TASK BRIEF: Reproduce the entries below exactly, but only from the line containing "- dve: early" to the line containing "- pe: early count matmul, packed experts.", inclusive.

DATA RECORDS:
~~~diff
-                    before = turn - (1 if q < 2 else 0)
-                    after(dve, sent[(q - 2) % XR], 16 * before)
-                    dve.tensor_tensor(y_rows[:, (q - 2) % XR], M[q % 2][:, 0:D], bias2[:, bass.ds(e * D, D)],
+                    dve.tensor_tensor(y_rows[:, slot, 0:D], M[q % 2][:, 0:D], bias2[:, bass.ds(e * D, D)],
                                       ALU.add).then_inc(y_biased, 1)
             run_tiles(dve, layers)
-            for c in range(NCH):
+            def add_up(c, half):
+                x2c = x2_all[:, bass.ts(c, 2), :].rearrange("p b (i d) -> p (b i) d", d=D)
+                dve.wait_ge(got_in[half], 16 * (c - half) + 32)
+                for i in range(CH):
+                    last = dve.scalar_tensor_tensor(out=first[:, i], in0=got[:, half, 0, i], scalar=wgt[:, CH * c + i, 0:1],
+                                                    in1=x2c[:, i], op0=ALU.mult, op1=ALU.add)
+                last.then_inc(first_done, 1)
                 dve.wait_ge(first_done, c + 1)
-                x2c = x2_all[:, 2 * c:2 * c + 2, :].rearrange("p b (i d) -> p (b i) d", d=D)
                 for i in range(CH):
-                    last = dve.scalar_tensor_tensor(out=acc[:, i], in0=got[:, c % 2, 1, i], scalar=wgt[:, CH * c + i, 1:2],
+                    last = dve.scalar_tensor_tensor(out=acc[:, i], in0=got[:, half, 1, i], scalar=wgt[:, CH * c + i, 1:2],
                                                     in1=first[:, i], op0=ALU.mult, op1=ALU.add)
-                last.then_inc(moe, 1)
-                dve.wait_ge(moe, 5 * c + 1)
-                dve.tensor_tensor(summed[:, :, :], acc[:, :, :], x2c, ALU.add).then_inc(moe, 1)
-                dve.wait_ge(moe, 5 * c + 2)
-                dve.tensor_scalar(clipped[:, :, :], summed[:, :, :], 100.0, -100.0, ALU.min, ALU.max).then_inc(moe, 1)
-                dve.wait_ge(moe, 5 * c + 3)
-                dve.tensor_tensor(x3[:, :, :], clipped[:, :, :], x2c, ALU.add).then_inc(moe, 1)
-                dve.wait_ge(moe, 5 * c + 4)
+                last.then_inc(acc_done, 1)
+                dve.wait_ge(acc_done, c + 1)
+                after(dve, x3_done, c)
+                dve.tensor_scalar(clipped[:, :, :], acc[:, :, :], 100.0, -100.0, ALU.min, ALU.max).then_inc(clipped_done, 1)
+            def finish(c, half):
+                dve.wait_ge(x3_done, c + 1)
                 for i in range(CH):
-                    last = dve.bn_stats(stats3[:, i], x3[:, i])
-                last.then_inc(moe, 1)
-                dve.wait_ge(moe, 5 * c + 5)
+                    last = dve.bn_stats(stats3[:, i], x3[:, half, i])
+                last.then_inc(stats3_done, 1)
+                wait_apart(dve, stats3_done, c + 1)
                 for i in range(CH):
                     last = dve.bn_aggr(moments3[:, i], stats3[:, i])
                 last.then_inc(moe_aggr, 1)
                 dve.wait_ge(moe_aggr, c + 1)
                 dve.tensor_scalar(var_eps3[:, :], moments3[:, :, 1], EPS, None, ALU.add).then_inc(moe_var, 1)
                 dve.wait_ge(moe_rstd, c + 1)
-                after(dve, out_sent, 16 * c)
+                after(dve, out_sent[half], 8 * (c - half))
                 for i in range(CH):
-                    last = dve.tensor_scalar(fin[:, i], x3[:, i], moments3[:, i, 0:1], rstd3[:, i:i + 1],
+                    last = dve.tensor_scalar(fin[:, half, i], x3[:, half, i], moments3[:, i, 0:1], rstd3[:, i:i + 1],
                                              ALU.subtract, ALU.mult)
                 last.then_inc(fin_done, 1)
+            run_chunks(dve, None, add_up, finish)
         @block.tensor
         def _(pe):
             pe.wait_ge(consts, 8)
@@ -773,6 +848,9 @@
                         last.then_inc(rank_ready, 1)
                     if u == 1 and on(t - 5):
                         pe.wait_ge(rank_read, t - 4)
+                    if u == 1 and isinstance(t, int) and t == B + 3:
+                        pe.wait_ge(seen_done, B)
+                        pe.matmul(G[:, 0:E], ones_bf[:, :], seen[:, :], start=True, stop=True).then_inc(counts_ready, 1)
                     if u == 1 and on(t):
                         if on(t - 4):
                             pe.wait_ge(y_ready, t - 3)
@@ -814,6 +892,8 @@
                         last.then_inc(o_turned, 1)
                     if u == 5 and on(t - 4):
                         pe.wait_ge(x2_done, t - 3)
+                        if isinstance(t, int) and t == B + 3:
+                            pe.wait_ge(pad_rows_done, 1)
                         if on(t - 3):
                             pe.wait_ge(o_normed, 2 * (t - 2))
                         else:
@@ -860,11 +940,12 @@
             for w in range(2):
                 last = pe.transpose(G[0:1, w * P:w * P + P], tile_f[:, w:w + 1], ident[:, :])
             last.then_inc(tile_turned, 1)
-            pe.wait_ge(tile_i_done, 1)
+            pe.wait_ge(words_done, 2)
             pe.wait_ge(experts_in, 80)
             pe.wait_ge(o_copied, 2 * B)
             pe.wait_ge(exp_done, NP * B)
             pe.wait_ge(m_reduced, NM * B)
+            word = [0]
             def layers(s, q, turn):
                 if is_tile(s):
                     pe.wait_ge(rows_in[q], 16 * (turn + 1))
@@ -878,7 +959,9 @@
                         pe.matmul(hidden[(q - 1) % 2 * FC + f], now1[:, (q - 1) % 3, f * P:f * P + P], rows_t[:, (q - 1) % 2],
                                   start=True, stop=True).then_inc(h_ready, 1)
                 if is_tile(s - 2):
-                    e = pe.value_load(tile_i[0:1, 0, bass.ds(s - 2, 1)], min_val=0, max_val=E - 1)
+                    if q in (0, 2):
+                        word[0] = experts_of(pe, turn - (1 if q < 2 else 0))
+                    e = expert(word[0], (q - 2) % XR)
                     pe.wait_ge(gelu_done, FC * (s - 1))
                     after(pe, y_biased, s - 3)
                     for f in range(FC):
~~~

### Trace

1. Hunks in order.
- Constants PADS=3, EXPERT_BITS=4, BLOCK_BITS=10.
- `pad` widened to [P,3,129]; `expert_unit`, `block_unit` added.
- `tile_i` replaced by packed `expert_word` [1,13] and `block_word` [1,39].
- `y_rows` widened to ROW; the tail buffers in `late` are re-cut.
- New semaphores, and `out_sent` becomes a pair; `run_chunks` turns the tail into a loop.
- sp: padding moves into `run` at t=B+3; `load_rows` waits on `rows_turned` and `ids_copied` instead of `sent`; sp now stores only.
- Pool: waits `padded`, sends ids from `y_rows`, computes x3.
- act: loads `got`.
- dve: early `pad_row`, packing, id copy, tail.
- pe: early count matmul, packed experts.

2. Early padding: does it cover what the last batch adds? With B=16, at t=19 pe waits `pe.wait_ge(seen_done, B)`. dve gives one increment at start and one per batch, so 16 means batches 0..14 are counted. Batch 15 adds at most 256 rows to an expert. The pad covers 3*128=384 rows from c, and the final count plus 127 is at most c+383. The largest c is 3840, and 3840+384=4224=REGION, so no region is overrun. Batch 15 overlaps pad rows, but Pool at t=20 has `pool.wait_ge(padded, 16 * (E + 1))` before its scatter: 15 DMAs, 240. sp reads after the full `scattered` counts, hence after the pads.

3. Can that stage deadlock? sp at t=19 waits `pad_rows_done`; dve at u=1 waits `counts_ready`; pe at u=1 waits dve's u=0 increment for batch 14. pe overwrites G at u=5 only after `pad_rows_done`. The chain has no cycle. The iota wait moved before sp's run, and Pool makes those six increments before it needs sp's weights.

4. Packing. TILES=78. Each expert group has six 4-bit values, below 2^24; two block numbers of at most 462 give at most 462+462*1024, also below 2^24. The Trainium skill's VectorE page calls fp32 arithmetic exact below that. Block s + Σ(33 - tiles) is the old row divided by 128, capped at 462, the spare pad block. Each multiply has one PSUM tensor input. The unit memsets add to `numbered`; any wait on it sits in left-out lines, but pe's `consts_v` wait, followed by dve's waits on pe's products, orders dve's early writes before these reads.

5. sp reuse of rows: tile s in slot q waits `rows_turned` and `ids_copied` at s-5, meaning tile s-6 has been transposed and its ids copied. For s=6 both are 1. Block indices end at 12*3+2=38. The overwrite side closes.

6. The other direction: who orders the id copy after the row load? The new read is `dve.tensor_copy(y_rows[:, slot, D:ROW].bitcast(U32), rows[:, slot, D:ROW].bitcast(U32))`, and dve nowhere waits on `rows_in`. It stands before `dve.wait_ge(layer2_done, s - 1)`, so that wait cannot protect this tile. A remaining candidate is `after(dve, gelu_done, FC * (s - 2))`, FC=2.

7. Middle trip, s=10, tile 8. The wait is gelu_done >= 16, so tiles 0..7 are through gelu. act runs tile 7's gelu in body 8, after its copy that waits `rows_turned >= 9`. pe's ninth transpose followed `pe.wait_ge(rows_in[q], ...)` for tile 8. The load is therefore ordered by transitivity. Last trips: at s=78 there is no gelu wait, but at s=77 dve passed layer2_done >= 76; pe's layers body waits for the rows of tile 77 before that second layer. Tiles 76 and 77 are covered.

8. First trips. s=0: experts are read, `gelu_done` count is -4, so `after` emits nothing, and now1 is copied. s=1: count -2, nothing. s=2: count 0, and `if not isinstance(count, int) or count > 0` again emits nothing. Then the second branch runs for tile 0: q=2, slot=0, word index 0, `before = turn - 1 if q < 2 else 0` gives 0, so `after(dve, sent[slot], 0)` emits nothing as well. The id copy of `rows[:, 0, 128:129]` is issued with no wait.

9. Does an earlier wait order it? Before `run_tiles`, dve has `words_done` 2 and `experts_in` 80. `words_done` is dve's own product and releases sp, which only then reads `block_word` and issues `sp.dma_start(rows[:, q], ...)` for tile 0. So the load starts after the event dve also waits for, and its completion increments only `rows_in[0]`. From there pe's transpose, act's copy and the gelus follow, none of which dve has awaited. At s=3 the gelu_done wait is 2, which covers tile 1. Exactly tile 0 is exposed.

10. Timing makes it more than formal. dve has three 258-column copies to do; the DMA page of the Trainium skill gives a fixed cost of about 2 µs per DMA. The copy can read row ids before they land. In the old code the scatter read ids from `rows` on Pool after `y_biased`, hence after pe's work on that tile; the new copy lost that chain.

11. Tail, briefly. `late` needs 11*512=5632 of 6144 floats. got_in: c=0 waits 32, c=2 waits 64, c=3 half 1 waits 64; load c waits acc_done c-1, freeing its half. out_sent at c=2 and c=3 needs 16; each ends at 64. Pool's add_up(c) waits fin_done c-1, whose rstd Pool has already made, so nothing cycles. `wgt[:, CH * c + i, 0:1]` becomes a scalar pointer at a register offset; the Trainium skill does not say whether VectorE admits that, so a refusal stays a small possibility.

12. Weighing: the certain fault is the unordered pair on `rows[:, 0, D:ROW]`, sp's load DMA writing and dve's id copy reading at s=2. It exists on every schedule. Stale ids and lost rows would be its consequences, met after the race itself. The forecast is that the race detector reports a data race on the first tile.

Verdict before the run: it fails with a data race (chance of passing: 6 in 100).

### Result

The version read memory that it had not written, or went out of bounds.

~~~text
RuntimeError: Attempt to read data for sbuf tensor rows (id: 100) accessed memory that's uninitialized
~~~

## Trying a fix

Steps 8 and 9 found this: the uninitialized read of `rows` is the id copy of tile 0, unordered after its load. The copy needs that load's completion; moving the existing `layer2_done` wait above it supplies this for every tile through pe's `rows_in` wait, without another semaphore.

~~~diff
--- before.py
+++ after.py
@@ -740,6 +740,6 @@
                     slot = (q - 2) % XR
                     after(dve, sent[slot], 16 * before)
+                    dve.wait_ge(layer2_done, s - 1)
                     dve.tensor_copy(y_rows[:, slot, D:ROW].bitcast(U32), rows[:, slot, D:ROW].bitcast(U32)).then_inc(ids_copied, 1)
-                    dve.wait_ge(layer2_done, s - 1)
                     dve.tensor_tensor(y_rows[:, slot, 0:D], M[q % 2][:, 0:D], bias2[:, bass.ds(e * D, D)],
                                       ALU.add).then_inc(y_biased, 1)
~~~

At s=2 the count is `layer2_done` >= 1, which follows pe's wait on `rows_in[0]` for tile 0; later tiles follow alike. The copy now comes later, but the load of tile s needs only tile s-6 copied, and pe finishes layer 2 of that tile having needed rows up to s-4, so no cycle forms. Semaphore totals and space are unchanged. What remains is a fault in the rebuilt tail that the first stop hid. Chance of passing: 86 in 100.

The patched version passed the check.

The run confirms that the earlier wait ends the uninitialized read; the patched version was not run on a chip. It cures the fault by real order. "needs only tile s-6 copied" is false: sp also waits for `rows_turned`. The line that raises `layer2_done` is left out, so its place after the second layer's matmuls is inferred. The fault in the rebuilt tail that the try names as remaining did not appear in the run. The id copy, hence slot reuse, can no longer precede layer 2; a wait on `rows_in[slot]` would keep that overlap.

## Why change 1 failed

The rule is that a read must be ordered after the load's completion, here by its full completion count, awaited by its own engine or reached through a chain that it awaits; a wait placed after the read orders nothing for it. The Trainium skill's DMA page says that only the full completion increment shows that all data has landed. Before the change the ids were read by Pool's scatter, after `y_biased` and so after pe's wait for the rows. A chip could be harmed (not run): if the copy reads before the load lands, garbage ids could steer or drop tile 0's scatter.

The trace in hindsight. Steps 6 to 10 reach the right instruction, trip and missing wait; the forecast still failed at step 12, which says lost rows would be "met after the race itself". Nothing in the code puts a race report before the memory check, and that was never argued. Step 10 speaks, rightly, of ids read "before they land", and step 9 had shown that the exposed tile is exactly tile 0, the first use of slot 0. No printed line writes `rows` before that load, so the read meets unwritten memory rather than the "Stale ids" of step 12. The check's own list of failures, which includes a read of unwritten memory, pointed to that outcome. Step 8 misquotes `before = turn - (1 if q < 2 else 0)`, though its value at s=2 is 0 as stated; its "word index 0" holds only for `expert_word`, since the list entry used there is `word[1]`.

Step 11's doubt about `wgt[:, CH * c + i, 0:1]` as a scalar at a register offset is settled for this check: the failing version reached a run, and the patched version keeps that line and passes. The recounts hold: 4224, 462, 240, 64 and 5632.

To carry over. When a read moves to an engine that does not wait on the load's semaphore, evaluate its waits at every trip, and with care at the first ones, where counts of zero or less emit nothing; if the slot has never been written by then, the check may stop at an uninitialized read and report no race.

ANSWER AREA:
- dve: early `pad_row`, packing, id copy, tail.
- pe: early count matmul, packed experts.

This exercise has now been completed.